How bad is the pollution? The bureau chief replied, 'We still don't know.' What caused it? The bureau chief replied, 'Do not ask.' Have we activated the emergency response and prevention plan for sudden environmental incidents? The bureau chief replied, 'Wait to receive notice.'

Unfortunately, China Newsweek has yet to upload its latest bombshell online. That's because the magazine "met with severe criticism, so it cannot go on the Web," someone close to the magazine confessed on Monday. Not to fret: the publication is expected to scrape by with a stern warning.

SCANDAL WEEK 4: Of course, this was all fun and games until someone got hurt. Wang Wei, the vice-mayor of Jilin who kicked off the cover-up with public denials of the toxic fallout, turned up dead by his own hand. He was about to be interrogated at the by government investigators. The talk within the trade is that at least two newspapers nearly went to print with reports of Wang's suicide right after the fact. But a national editor at one of them, The Beijing News, denied the paper had any such plan. So far, not a peep about Wang has emerged in the Chinese press. Reinforcing how politically serious this wholly preventable crisis has become, the CPD held a little chuifeng hui (lit. 'blow-air' session) on December 9 with chief eds of central-level media in Beijing. The message at the meeting was to quit reporting on the scandal once and for all, editors briefed on the session say. This time, two other official sources say, President Hu Jintao himself has waded in with a written order (pishi) to prevent any domestic leaks on the death of vice-mayor Wang.

How long can Beijing hold back? Well, back in 1995, Beijing's vice-mayor Wang Baosen also offed himself just as an anti-corruption storm was bearing down on him. It took just four days for Xinhua to release the news in English (to close the info gap the Western news services), but a few weeks longer for it to come out in Chinese, by which time the storm had grown powerful enough to swallow the capital's party boss Chen Xitong and in turn, help then-President Jiang Zemin conveniently vanquish a rival. In the interim, the closest the mainland press got to touching the Wang Baosen story was a famously suggestive piece of revisionist history in the Beijing Daily that questioned whether the tragic suicide of Qu Yuan, the minister-poet exiled during the Spring and Autumn Period, just might have been a murder.
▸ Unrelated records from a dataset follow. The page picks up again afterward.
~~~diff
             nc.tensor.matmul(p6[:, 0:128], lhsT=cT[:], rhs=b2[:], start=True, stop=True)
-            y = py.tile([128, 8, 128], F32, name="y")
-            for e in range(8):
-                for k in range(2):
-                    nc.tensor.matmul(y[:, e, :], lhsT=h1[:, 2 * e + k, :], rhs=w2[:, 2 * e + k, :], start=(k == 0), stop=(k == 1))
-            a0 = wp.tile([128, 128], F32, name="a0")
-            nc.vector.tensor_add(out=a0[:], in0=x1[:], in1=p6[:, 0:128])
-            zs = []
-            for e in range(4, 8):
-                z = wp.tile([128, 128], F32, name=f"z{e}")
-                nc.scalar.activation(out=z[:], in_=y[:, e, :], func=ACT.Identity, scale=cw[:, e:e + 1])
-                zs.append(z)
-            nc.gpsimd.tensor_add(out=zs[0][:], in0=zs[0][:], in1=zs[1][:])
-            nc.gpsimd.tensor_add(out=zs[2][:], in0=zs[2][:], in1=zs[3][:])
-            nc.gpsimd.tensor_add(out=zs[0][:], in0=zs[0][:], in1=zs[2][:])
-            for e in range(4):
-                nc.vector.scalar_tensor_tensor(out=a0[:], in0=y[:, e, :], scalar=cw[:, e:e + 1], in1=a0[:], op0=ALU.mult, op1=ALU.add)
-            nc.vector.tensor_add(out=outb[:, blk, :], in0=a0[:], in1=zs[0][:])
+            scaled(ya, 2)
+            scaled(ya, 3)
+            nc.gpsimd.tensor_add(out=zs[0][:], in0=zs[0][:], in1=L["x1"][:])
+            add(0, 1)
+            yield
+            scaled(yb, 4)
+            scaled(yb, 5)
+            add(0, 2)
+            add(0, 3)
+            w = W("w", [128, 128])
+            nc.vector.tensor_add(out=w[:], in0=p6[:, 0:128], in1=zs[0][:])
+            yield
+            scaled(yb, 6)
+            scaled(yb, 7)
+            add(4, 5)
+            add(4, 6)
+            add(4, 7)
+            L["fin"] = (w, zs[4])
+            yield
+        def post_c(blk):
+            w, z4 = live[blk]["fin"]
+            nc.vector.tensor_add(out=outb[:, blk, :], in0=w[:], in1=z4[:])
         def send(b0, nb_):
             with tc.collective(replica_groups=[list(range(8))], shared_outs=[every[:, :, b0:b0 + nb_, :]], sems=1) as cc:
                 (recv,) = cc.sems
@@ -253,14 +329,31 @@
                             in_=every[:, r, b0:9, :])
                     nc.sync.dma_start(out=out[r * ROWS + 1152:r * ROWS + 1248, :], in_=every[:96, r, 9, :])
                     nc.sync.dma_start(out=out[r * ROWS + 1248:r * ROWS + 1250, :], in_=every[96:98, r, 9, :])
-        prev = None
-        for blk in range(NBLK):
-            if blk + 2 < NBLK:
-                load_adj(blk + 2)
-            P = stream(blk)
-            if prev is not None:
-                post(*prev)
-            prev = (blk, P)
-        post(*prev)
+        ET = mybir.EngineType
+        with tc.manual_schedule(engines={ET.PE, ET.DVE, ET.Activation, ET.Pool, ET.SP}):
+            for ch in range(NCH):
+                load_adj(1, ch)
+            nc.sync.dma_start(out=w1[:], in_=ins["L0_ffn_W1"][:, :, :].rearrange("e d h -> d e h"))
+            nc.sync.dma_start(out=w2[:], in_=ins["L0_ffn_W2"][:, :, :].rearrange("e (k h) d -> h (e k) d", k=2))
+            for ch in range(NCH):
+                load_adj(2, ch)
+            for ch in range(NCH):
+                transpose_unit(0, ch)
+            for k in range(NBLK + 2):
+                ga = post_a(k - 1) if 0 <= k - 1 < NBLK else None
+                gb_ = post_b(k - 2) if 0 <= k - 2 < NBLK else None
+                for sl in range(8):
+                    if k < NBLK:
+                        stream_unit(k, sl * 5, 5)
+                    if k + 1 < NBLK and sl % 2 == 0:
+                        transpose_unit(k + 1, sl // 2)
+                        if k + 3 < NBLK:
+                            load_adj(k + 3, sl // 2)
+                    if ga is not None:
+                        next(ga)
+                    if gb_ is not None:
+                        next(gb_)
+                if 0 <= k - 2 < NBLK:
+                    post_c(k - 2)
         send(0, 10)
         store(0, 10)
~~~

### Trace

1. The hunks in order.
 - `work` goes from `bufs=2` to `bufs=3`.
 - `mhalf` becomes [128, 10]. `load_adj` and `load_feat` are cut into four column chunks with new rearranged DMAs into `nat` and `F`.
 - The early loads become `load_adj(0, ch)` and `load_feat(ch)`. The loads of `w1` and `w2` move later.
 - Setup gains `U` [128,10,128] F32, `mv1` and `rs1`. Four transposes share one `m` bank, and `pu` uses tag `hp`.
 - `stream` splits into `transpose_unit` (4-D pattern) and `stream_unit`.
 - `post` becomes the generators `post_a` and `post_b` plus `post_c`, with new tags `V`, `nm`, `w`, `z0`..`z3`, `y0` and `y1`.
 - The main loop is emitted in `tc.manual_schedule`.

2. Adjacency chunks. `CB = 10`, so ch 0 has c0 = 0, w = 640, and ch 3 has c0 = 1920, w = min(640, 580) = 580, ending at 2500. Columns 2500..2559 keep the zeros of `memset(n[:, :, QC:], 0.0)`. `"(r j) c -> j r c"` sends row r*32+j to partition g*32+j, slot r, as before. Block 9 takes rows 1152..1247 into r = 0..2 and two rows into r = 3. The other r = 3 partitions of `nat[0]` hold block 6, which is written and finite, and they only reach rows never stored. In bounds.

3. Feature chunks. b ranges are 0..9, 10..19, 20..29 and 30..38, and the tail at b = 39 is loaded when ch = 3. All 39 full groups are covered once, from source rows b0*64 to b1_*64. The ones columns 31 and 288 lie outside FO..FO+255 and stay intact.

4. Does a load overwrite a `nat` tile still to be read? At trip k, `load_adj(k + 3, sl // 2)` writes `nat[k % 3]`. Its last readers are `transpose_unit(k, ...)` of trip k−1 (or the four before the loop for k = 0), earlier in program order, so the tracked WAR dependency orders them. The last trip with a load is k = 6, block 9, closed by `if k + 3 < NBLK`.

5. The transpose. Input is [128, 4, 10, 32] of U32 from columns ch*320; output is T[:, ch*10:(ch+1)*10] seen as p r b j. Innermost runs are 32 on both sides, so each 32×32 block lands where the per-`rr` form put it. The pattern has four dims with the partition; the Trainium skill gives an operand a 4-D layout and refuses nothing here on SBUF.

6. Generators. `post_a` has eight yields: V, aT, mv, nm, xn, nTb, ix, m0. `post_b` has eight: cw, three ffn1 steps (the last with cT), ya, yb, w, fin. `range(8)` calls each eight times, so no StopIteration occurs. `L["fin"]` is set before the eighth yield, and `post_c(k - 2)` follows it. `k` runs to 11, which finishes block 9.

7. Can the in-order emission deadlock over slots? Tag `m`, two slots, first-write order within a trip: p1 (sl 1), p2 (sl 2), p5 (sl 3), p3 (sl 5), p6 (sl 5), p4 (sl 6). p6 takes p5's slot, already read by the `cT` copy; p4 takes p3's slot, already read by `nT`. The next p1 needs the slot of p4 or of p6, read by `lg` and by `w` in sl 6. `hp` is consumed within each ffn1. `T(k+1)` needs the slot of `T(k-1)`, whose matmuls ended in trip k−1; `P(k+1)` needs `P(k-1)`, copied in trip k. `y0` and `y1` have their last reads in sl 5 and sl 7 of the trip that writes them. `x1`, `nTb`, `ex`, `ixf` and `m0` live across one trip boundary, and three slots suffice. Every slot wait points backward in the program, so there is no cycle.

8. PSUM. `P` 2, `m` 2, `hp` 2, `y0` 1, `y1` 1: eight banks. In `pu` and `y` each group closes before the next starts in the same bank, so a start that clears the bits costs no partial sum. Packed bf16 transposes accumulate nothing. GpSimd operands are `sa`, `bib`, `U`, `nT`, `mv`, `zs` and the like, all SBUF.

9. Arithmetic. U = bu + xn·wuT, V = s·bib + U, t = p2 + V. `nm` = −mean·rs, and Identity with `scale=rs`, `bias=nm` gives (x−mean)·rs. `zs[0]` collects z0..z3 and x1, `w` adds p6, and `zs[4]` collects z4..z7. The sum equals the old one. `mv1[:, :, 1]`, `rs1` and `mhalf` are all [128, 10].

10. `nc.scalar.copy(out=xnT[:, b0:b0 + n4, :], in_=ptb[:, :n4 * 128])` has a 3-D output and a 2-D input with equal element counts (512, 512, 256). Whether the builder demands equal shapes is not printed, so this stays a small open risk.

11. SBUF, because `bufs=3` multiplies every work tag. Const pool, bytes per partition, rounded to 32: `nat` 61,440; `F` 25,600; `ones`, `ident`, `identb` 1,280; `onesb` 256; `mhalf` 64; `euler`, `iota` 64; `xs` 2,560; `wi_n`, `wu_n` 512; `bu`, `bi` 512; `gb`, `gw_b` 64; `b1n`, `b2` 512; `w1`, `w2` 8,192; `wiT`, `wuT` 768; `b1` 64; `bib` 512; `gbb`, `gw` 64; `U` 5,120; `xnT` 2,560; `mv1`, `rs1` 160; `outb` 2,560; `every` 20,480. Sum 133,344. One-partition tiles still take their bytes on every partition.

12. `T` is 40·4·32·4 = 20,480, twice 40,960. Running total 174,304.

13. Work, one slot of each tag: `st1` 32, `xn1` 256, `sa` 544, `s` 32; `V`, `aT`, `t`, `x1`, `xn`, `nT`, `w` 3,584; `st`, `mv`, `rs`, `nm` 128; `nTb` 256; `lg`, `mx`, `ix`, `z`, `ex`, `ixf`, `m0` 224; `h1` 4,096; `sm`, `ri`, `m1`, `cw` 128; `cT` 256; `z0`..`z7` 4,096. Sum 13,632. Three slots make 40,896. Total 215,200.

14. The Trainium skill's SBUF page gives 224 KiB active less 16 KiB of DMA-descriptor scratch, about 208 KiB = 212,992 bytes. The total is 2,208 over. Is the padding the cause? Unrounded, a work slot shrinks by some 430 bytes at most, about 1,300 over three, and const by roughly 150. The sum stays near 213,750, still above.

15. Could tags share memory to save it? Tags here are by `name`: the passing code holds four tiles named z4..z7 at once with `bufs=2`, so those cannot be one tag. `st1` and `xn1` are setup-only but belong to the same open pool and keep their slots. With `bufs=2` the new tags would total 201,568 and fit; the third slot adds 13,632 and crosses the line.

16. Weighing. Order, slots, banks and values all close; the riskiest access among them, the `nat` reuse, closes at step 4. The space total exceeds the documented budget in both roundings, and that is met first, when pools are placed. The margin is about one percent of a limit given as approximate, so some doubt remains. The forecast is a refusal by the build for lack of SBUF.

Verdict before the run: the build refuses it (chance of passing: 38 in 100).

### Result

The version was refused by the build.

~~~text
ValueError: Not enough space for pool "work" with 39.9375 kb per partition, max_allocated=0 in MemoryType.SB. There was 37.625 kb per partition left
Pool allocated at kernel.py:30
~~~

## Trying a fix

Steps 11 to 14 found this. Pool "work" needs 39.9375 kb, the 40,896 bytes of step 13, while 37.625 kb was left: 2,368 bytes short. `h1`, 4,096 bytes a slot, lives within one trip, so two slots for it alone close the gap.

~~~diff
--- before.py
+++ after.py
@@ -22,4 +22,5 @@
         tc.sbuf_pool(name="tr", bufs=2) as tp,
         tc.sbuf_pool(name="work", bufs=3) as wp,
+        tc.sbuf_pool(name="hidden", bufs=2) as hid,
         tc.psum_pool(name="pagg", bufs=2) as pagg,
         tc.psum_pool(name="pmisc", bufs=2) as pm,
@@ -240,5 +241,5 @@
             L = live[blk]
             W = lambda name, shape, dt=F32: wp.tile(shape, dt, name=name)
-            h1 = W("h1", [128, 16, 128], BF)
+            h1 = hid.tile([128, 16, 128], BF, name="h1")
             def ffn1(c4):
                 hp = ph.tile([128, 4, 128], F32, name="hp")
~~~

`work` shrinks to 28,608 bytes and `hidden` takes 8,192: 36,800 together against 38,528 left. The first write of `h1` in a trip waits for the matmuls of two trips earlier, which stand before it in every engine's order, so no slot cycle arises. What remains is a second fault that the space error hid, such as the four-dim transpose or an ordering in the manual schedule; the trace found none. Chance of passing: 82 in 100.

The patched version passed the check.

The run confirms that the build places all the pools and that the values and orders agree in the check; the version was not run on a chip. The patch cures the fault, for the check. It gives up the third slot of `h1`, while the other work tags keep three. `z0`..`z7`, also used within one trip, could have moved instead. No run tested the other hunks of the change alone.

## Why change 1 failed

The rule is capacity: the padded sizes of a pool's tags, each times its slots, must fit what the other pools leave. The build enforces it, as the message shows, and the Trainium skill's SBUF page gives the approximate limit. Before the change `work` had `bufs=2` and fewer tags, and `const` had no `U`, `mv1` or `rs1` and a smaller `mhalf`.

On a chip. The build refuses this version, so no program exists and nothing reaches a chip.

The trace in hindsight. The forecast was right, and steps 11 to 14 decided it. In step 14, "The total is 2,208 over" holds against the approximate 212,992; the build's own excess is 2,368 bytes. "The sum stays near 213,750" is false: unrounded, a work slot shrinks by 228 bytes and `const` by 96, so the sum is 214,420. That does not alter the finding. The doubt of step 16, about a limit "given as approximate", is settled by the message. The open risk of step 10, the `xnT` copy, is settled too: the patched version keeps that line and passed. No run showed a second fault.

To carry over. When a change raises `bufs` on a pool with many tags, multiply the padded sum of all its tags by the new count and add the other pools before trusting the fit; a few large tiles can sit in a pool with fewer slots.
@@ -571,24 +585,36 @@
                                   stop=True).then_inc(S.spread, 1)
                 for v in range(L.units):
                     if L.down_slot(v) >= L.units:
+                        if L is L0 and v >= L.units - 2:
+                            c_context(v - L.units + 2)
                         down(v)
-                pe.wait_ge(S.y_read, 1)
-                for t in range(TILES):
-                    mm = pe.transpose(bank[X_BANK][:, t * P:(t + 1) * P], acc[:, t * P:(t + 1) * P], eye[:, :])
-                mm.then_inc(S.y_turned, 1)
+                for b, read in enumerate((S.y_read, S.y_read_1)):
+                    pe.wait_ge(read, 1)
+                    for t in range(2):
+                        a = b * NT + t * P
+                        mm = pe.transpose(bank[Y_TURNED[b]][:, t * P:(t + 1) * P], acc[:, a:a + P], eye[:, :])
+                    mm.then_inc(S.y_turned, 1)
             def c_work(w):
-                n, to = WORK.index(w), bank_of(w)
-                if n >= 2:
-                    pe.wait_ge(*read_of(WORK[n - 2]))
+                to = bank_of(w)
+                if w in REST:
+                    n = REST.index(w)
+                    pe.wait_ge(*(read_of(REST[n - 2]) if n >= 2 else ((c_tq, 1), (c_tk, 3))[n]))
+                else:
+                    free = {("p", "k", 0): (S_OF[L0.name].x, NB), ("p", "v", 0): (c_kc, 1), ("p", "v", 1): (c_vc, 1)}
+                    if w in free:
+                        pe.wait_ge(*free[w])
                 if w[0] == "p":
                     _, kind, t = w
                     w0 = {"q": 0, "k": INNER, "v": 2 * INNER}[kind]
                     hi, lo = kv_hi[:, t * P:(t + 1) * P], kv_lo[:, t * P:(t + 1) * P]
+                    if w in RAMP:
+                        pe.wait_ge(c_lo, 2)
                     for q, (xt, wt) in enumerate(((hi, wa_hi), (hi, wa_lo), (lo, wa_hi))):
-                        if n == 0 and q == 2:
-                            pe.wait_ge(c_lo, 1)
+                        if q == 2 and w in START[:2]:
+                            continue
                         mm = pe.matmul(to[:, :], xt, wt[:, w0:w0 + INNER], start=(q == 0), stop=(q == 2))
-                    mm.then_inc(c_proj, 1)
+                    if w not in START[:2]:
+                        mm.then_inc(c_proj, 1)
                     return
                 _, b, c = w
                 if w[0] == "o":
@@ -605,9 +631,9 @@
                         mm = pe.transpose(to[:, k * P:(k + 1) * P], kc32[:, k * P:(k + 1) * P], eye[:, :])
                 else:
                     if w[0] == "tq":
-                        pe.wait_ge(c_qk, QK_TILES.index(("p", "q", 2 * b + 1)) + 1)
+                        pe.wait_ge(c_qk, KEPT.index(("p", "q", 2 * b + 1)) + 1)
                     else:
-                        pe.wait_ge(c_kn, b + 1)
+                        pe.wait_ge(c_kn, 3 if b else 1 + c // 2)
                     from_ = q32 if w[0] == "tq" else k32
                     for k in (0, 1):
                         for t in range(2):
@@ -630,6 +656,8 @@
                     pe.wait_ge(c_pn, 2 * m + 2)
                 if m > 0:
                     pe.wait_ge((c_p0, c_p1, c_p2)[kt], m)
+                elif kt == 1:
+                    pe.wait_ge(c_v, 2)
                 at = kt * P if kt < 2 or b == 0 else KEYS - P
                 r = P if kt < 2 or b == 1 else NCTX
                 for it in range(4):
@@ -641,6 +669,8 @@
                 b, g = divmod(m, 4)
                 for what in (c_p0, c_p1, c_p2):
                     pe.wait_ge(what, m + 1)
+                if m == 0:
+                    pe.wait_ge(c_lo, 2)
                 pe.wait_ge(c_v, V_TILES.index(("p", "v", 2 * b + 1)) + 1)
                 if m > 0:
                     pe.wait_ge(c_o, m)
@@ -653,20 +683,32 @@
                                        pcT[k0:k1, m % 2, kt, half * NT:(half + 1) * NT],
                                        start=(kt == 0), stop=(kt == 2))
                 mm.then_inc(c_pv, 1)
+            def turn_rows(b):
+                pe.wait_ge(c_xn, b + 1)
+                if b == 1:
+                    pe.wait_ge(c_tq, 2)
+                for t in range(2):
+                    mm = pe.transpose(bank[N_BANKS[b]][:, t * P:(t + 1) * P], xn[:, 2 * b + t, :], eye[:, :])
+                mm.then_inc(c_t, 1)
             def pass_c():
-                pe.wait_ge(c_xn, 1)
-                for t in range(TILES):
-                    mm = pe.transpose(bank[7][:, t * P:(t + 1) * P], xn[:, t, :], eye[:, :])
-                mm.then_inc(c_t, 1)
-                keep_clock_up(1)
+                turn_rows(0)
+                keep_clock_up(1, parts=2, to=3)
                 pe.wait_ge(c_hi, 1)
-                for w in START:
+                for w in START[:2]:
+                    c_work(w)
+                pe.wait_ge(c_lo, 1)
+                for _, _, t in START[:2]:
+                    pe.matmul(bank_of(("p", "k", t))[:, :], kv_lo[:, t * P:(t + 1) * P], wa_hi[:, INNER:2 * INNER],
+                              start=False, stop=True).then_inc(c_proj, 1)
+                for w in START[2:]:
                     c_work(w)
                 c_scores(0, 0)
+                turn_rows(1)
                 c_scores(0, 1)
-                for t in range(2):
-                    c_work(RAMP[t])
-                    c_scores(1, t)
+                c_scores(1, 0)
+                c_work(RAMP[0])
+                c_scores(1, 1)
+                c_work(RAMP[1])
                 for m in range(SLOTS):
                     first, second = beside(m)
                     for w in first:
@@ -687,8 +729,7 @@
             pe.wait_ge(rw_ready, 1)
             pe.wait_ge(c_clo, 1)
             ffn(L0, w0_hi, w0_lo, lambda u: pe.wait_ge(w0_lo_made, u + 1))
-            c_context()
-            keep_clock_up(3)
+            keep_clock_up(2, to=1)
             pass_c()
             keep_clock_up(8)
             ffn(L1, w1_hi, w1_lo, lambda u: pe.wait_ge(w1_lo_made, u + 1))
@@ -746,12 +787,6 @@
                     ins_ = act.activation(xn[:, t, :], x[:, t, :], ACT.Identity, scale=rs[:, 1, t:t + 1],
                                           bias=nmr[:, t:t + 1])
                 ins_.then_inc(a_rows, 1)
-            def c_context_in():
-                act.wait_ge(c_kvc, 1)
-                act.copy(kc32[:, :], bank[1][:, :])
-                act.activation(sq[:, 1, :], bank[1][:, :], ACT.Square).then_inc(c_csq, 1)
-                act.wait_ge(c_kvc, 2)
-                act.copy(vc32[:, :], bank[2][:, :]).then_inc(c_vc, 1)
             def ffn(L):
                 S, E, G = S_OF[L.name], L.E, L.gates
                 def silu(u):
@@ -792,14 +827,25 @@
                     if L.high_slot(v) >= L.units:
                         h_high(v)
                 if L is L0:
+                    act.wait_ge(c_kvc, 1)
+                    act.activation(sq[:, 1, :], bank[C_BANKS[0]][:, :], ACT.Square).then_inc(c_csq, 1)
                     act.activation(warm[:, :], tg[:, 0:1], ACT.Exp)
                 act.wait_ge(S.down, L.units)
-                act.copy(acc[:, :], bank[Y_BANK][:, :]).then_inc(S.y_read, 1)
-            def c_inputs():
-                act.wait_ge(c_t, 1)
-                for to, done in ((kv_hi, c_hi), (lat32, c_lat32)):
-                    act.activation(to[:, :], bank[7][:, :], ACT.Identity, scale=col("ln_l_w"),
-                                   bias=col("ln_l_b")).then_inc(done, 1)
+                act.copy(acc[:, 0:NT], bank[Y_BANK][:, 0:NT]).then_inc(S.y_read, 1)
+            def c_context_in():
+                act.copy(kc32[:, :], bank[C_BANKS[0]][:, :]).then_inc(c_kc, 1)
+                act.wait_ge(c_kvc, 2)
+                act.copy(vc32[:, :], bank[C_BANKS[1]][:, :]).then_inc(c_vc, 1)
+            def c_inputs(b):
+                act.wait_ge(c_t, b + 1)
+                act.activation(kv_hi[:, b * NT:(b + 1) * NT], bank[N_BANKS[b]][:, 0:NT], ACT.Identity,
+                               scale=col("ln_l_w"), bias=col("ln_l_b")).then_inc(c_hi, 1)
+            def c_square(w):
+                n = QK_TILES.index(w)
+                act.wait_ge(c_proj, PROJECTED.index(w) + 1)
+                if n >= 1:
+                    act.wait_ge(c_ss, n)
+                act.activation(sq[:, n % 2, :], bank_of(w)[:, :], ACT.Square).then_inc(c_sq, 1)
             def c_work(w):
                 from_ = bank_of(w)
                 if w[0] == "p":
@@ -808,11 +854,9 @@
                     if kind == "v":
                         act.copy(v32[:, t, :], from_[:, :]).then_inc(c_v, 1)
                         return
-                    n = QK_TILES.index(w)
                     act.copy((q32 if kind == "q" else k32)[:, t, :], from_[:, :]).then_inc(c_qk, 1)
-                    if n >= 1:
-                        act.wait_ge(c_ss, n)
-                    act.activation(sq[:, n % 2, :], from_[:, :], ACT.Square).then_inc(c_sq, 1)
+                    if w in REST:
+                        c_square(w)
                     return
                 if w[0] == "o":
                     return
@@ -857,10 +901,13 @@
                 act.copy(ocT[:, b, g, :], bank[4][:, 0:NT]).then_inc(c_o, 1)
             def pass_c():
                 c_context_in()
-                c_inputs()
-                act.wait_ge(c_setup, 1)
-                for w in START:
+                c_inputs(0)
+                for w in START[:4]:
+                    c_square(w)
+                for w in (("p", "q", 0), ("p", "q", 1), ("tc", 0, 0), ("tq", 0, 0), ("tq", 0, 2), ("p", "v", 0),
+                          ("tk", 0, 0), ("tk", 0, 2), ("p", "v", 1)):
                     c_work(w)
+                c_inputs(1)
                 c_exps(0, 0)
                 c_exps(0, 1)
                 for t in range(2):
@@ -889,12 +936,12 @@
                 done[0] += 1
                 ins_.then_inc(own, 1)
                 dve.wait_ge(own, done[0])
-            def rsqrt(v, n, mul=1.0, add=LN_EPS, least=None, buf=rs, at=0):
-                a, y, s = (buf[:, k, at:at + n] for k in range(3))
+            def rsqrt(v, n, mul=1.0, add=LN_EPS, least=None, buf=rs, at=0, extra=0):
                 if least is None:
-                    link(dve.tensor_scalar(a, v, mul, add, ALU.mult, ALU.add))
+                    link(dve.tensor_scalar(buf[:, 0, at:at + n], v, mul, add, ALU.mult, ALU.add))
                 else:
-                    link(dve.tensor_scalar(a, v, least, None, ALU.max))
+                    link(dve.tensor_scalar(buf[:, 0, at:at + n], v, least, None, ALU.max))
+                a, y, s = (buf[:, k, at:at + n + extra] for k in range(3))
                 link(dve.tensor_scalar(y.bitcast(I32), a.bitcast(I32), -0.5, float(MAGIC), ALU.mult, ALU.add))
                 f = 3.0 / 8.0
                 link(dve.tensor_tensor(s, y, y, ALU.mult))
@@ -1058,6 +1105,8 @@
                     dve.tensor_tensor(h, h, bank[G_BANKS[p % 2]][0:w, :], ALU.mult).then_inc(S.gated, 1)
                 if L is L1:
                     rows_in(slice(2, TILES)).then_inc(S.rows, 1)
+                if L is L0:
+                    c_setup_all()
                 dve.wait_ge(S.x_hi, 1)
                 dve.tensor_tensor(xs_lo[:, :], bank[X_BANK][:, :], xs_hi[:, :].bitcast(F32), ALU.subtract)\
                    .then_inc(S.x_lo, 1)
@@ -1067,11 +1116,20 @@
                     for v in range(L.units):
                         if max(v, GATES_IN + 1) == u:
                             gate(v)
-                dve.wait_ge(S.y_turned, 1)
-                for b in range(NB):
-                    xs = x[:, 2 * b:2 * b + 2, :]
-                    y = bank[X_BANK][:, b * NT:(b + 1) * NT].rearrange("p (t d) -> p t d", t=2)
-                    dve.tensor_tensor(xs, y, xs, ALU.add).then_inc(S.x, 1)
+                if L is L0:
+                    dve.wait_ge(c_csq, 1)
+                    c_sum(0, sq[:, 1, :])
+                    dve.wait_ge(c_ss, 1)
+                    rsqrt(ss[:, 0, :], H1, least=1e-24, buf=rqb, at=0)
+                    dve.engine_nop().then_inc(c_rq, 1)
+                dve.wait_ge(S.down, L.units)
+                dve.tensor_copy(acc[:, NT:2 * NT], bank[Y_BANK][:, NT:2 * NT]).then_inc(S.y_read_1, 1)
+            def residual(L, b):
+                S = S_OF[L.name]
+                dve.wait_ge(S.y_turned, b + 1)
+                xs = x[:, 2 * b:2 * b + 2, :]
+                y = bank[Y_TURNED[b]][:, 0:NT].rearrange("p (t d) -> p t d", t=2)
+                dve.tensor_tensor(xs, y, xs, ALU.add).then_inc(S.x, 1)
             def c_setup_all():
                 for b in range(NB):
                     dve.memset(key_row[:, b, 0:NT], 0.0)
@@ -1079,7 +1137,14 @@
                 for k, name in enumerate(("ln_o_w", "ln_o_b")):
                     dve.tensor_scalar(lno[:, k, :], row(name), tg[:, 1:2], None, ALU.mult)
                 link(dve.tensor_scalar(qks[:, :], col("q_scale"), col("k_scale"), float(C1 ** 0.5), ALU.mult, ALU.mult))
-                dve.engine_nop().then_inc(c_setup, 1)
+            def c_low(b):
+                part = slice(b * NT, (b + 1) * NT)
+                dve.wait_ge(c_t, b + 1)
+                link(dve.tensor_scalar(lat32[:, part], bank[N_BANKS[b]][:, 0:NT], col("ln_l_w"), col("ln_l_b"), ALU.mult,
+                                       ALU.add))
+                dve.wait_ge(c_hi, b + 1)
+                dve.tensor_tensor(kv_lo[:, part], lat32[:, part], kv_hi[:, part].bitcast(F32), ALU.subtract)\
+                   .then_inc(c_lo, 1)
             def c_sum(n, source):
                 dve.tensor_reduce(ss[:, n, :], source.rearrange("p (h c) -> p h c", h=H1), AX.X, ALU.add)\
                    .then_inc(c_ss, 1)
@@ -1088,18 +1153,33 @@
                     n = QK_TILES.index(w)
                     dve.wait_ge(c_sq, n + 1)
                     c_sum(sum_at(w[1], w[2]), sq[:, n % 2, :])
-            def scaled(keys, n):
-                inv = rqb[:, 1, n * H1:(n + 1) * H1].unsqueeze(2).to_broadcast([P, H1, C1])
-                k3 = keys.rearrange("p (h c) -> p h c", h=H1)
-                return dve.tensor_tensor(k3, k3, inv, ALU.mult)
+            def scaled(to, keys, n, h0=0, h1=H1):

Xinhua may be gifted a domestic exclusive on this vice-mayor's death too, but given the high metabolism of the Chinese media today, the news seemingly would have to come much faster. Even late last week, one leading Beijing magazine was bullish on breaking the Wang Wei story, before deciding at the last minute to hold off. According to a reporter there, the magazine found that the government has formed a new task force to investigate the Jilin coverup. It is said to include central prosecutors. Meanwhile, the original probe in Jilin has ground to a virtual halt since Wang's death. This makes sense, since that probe's presumed target - Wang Wei - is no longer a very good option. Before Wang can be pronounced officially dead, perhaps some other senior cadre in Jilin - or a bunch of them - will be chosen to take his place.